The far-flung possibility of a future communist or postcommunist society's struggles with the forces of production are, quite literally, not possible to predict. In light of that, I'll say only this: the break between communism and all previous civilization is that, with the abolition of class society, the forces of production will be made to serve society, rather than the other way around (as has been the case with all previous civilization). This opens up genuinely unforeseeable social and historical possibilities. One of them (and I'm speculating here) is the cessation of the drive to mindlessly place production above our conception of the social good.

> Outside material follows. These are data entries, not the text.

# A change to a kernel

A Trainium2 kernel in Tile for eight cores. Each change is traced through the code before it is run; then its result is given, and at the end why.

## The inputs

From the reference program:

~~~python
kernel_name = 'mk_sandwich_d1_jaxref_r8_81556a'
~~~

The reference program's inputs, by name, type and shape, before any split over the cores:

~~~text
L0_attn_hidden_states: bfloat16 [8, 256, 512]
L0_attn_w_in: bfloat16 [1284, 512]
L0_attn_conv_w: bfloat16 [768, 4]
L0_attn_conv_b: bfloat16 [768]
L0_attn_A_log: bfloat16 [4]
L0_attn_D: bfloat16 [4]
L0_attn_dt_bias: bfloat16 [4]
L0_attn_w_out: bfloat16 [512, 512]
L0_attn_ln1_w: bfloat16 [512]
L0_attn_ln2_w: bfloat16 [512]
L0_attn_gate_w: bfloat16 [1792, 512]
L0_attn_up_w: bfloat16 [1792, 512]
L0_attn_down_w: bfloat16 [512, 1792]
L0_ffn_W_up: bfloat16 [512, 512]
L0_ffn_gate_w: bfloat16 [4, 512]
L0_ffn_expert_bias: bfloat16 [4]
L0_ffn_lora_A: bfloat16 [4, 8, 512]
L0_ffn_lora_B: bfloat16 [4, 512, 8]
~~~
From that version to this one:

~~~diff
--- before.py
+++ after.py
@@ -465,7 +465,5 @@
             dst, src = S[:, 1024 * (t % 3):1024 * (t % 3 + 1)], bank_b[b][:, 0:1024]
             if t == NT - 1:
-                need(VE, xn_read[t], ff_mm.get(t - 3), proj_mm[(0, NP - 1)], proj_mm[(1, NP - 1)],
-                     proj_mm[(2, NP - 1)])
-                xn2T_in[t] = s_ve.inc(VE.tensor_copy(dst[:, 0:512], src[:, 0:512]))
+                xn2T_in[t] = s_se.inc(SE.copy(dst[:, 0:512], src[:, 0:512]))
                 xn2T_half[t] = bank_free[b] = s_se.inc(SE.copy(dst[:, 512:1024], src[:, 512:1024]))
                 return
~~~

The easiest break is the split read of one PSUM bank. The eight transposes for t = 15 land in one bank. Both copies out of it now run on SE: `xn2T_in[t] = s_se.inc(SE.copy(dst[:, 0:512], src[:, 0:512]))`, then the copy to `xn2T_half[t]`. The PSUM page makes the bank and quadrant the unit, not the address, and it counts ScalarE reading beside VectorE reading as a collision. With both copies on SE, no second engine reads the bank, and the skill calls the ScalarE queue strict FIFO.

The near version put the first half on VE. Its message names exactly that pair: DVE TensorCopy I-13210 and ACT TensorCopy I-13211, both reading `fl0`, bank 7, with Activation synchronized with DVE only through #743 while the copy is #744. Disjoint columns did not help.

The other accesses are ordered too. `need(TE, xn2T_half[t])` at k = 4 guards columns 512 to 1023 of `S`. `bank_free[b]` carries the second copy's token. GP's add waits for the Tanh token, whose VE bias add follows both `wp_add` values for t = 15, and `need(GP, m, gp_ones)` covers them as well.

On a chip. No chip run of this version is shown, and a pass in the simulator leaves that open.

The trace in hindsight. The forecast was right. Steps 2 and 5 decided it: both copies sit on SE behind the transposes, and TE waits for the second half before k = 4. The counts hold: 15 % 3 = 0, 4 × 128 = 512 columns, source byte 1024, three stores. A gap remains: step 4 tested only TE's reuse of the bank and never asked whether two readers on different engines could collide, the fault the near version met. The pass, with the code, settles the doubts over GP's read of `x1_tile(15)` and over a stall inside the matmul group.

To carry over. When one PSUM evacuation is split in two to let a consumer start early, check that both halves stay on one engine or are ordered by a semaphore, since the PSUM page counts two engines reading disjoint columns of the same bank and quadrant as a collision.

I want to go a step further in this discussion. I used to be pretty fixated on the idea of the human species' survival. I thought that the only way for humanity to flourish in the very long run was to spread to the stars. And all things considered, I'd rather see that happen than not. (Of course, I wouldn't want to see our society's current form spread over the galaxy, because it's grotesque and suicidal. But I think that the evils of capitalism also hinder the kind of enormous collective effort required to do something like colonize space, so in my opinion that's a moot point.)
Anyway, I fixated on this idea of human survival. But eventually I realized that this was just a distorted form of my anxiety about my own personal, individual death. I had just projected my death to be the death of all humanity, and was looking for a solution that I thought was possible or likely, so that I could unconsciously reassure myself that my own individual death wasn't in vain.

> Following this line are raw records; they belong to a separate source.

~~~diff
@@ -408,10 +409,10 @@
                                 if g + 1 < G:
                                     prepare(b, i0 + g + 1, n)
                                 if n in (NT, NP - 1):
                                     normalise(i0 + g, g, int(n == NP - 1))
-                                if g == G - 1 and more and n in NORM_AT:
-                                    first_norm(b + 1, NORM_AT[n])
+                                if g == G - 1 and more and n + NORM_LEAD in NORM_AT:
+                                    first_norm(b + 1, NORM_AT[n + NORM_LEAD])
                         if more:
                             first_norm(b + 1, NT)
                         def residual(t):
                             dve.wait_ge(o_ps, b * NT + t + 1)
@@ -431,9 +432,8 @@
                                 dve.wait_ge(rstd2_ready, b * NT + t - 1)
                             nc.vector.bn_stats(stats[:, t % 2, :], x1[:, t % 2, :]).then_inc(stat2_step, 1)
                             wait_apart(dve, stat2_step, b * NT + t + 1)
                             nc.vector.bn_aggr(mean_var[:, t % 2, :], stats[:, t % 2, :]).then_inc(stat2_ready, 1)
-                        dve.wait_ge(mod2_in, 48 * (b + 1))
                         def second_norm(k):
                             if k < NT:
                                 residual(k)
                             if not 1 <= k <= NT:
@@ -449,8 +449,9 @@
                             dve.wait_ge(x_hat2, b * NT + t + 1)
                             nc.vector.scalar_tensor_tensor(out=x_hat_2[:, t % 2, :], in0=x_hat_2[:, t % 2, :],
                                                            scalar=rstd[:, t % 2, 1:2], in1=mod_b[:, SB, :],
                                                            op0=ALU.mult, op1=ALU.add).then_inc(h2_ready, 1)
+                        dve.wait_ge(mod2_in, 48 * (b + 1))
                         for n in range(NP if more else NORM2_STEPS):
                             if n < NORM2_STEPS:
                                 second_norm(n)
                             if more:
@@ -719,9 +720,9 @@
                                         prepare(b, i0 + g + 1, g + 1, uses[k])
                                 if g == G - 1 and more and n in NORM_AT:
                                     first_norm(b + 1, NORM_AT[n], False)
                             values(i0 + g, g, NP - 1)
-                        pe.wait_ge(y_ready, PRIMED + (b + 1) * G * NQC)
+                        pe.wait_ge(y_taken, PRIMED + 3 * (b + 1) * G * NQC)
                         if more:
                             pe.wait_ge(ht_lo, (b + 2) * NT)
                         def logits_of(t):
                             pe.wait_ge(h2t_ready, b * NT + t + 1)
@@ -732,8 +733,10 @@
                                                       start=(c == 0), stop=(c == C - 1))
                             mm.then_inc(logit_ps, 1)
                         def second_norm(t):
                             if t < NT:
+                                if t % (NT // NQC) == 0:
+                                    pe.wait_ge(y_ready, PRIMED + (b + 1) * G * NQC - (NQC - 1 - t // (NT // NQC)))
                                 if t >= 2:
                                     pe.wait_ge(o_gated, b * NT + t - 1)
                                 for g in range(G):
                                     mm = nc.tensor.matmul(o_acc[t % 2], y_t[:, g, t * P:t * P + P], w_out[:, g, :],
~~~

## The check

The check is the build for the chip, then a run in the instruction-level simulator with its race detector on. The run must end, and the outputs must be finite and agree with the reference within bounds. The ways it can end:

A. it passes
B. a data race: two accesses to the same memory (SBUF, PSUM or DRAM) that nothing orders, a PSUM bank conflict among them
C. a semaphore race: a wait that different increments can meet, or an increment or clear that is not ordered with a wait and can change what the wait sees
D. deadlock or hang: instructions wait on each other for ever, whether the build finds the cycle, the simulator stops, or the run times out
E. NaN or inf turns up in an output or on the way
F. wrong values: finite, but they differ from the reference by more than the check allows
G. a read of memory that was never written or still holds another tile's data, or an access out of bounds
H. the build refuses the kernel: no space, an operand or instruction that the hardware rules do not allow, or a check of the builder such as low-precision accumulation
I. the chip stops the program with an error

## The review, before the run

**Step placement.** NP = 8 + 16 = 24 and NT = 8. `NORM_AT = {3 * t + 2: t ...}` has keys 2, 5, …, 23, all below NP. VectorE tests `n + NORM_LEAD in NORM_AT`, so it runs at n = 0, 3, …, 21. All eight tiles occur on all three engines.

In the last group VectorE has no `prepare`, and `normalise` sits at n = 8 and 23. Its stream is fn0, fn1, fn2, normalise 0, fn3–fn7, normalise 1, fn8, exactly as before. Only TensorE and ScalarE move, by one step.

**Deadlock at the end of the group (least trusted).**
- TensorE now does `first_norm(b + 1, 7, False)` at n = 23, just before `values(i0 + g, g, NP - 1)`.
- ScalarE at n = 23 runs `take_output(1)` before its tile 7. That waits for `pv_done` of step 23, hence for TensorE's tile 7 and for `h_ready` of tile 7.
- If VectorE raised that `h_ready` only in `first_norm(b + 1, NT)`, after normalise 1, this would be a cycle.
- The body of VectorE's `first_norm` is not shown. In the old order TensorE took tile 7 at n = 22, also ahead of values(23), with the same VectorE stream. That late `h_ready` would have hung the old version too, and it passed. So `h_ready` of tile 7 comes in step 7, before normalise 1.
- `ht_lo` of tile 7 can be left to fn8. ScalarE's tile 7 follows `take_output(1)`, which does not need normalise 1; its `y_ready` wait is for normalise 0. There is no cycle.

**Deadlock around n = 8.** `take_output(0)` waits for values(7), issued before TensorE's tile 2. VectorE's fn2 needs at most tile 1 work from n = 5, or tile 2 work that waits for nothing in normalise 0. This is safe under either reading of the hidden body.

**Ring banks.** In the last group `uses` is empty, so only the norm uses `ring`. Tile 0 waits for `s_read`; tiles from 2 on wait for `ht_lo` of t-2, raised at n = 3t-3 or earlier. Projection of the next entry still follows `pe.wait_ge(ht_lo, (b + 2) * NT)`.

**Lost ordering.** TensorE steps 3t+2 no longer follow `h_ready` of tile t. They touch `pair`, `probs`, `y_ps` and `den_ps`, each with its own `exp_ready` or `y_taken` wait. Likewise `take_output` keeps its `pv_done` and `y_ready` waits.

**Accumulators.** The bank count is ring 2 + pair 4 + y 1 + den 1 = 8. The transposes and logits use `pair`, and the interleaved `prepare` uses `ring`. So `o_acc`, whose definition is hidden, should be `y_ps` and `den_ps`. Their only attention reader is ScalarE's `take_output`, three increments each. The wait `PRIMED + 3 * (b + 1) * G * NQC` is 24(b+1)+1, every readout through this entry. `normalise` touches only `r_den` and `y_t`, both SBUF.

But if we really look at this dialectically, what is the "best-case" scenario for someone with this fixation? (Obviously this is all a meaningless flight of fancy to distrace oneself from reality, but hey, we're both on the Internet, and that's all we're doing right now anyway.) If humanity spreads to the stars and lasts for billions and billions of years, we know that it will change. Being is becoming, and all things are in a process of coming into being or passing away. All things change, either through extinguishment or development. So it's literally inevitable that humanity would, on a stellar timescale, change so much that it is qualitatively no longer recognizable to you and me as human anymore, but whatever standard we choose to use.
This is not functionally different from the extinction of humanity. Just as all things have a beginning, all things have an end. It is better to actually sit with death, and to realize this, and grapple with the question in its true form, instead of this mystified science-fiction fantasy. I'm not saying that it's easy to do, or even that you can resolve it for yourself, but there's honesty and purpose in it.